The body count makes threats of violence all the more credible.

Investigators with the Inter-American Commission on Human Rights, invited into the country by the Ortega government, interviewed multiple former detainees at El Chipote. According to a report issued in June, they found that “most of the individuals detained in the context of the protests, that began on April 18, were subjected to different forms of cruel, inhuman and degrading treatment,” some of which amounted to torture. “According to the testimonies, the security agents threatened the detainees with death, as well as assaulting them, their family members, and friends.”
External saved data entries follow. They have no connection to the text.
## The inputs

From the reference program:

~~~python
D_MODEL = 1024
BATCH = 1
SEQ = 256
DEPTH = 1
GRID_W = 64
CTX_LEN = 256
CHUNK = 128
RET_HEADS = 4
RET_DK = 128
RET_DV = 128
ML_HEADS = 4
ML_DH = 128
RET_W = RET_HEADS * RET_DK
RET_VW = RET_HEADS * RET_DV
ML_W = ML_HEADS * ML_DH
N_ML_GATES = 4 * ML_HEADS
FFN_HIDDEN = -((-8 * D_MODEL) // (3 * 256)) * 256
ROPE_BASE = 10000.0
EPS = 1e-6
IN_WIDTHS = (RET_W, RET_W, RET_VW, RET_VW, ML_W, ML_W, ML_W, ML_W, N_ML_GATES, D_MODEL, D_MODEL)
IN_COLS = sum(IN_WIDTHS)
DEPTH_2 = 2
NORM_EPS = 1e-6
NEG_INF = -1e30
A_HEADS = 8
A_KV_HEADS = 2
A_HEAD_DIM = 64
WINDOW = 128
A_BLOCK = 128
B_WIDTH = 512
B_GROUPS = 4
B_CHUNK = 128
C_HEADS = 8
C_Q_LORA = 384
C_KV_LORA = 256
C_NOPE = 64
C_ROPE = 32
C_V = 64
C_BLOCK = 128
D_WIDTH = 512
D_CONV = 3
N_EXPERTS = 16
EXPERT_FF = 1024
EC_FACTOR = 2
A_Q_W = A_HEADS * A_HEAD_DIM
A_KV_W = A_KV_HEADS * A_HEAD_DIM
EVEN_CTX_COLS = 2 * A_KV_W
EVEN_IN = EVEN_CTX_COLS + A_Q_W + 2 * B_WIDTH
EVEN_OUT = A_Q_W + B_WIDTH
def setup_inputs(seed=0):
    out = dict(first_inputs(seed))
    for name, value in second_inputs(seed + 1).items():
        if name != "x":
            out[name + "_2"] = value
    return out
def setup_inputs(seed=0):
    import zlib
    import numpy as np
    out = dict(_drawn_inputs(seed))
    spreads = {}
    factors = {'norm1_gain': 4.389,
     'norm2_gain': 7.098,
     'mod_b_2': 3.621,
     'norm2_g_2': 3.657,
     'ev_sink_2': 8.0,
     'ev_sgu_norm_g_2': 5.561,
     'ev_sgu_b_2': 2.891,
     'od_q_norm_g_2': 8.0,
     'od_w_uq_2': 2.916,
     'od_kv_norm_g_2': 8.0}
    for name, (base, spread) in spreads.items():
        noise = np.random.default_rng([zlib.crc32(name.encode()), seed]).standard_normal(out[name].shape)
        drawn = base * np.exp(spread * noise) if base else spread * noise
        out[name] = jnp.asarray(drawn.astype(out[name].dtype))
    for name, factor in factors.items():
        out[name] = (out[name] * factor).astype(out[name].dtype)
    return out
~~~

The U.N. human rights report, meanwhile, credits the Ortega government’s “systematic persecution and suppression of dissent” with creating “a climate of widespread terror, frustration, and despair.” The international body said it found no evidence, despite the Sandoval “confession,” that acts of anti-government violence “were coordinated or responded to a pre-existing plan.”

Sandoval has a comment for those who published and shared her coerced testimony.

“The people of Nicaragua and the world have to know that these are tactics that are used by this corrupt and murderous regime to make it seem that everything is normal—that we are the criminals, the terrorists—when what they call terrorism is some young people simply wanting true sovereignty and true peace in our country. Our only crime was going out to defend our elders; it was going out to defend our homeland.”